[Records shown Boundary: Start]

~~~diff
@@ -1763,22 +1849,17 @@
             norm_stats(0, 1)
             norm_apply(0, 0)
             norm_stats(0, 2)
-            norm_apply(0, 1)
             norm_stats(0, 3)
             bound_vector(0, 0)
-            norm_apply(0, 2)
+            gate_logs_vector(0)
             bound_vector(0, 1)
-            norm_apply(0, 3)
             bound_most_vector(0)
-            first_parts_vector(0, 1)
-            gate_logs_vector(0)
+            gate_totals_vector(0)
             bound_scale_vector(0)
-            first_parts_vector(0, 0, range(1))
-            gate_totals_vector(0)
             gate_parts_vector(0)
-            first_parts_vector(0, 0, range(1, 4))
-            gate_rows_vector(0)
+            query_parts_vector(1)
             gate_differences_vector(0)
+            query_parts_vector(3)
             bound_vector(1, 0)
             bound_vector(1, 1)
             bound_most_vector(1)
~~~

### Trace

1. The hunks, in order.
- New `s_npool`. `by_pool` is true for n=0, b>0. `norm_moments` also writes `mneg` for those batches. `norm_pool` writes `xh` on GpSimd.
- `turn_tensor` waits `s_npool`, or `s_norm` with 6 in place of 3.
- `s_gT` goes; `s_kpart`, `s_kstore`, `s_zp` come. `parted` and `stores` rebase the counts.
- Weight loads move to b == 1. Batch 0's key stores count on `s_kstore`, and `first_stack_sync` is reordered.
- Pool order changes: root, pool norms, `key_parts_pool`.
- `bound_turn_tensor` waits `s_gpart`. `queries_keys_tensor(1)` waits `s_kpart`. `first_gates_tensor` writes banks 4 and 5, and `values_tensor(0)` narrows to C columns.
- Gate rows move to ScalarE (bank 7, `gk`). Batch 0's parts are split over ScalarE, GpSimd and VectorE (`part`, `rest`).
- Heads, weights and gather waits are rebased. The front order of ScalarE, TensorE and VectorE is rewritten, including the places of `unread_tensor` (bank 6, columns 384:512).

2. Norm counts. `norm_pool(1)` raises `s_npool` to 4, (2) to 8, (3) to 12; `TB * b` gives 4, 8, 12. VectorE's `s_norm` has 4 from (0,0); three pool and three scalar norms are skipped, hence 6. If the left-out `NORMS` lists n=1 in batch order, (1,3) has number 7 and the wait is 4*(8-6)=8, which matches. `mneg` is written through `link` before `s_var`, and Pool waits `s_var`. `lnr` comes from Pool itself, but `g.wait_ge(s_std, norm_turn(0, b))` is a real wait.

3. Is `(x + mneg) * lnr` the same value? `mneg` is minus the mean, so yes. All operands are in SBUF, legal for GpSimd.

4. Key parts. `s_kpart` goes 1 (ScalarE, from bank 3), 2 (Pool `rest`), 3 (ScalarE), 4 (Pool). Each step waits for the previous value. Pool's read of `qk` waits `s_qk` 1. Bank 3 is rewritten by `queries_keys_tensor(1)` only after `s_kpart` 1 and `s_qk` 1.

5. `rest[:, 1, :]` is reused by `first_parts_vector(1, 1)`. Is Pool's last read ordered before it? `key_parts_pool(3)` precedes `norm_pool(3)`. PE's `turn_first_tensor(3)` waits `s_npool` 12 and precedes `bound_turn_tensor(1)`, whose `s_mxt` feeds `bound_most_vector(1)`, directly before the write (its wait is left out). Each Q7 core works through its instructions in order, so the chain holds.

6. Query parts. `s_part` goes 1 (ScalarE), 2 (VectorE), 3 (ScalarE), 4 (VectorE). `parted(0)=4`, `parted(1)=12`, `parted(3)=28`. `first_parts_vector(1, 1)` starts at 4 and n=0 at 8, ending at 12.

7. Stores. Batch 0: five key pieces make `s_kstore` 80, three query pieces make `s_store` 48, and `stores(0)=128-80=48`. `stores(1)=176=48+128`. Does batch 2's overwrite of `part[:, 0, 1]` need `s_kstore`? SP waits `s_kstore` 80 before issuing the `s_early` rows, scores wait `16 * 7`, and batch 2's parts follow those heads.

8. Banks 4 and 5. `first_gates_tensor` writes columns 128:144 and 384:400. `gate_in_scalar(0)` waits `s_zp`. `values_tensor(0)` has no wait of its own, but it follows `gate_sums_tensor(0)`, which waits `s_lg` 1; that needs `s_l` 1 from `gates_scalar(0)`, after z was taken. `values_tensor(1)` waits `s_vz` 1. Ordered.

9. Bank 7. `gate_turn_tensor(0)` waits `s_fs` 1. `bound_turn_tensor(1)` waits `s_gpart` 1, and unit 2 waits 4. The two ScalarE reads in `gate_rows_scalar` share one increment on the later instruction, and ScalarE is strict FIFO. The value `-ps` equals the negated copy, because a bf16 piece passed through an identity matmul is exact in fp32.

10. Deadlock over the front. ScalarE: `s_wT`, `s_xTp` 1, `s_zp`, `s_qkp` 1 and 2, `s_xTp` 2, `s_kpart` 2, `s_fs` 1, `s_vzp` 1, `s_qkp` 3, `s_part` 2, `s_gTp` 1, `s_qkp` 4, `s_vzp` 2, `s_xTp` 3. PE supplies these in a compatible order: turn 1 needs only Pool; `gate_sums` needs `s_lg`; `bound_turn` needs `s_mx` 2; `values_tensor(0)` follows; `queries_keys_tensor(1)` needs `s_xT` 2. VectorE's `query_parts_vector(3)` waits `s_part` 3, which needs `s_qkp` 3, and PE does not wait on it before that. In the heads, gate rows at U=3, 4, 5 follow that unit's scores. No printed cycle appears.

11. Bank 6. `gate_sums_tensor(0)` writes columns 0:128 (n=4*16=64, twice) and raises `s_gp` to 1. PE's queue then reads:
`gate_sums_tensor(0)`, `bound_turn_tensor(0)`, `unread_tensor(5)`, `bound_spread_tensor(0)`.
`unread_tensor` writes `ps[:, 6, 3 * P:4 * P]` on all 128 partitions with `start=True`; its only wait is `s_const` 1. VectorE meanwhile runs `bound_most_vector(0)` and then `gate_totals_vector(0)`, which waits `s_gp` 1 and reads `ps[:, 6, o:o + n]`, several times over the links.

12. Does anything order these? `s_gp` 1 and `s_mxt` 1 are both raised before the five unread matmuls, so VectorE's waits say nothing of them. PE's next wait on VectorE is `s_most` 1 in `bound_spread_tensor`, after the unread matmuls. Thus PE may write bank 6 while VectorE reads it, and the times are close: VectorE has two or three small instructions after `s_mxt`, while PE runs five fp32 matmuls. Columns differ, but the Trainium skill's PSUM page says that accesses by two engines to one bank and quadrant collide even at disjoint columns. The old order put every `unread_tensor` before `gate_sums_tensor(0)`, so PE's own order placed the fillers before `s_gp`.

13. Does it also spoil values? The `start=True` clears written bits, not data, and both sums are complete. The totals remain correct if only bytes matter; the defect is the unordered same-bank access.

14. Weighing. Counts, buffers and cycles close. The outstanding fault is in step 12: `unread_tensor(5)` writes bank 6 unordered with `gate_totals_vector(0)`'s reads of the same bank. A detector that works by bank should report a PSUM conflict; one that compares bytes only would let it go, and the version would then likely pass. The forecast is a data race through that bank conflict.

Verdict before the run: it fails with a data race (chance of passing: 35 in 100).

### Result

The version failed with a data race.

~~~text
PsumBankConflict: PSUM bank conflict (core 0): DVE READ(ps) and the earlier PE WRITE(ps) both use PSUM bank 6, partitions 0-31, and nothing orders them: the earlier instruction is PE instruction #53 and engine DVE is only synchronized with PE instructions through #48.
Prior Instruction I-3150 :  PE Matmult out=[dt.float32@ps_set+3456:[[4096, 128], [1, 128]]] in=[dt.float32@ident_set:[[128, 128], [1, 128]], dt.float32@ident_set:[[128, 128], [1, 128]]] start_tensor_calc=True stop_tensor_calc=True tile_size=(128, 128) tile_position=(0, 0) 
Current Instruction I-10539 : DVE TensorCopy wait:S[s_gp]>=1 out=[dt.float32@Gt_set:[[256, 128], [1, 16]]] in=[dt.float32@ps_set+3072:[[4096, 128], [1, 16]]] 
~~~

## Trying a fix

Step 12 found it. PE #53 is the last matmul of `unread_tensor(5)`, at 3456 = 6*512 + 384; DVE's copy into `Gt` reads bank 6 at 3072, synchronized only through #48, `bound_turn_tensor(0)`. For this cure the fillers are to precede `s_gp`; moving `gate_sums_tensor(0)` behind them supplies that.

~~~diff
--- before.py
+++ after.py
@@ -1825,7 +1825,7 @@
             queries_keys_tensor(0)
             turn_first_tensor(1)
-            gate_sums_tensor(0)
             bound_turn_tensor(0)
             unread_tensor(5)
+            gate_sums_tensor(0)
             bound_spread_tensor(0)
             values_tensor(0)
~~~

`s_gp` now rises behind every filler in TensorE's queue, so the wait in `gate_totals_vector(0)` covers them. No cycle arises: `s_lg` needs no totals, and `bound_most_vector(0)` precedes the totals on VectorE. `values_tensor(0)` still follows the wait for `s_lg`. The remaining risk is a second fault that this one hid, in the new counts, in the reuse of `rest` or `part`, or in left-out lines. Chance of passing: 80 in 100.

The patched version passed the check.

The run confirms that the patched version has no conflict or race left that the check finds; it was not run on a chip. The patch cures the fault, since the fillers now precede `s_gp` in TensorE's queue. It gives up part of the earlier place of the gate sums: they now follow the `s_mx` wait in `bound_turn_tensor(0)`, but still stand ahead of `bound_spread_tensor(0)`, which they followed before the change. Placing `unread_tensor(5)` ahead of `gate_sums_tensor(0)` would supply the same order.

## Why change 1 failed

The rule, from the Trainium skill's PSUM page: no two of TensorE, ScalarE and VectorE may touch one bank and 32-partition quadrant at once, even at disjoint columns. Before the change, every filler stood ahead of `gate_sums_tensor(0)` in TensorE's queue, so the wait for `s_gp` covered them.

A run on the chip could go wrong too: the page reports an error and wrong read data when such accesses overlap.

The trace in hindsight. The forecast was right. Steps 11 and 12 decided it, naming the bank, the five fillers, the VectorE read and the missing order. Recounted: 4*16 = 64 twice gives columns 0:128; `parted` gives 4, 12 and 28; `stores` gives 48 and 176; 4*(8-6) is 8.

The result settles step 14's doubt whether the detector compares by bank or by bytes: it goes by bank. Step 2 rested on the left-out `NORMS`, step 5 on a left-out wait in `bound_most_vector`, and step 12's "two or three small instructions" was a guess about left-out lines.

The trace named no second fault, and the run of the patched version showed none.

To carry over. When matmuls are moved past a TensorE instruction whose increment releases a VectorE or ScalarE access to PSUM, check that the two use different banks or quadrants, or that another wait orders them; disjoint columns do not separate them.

[Records shown Boundary: End]

A copy of each line in the data above that holds the string "runs" is needed.

`unread_tensor` writes `ps[:, 6, 3 * P:4 * P]` on all 128 partitions with `start=True`; its only wait is `s_const` 1. VectorE meanwhile runs `bound_most_vector(0)` and then `gate_totals_vector(0)`, which waits `s_gp` 1 and reads `ps[:, 6, o:o + n]`, several times over the links.
12. Does anything order these? `s_gp` 1 and `s_mxt` 1 are both raised before the five unread matmuls, so VectorE's waits say nothing of them. PE's next wait on VectorE is `s_most` 1 in `bound_spread_tensor`, after the unread matmuls. Thus PE may write bank 6 while VectorE reads it, and the times are close: VectorE has two or three small instructions after `s_mxt`, while PE runs five fp32 matmuls. Columns differ, but the Trainium skill's PSUM page says that accesses by two engines to one bank and quadrant collide even at disjoint columns. The old order put every `unread_tensor` before `gate_sums_tensor(0)`, so PE's own order placed the fillers before `s_gp`.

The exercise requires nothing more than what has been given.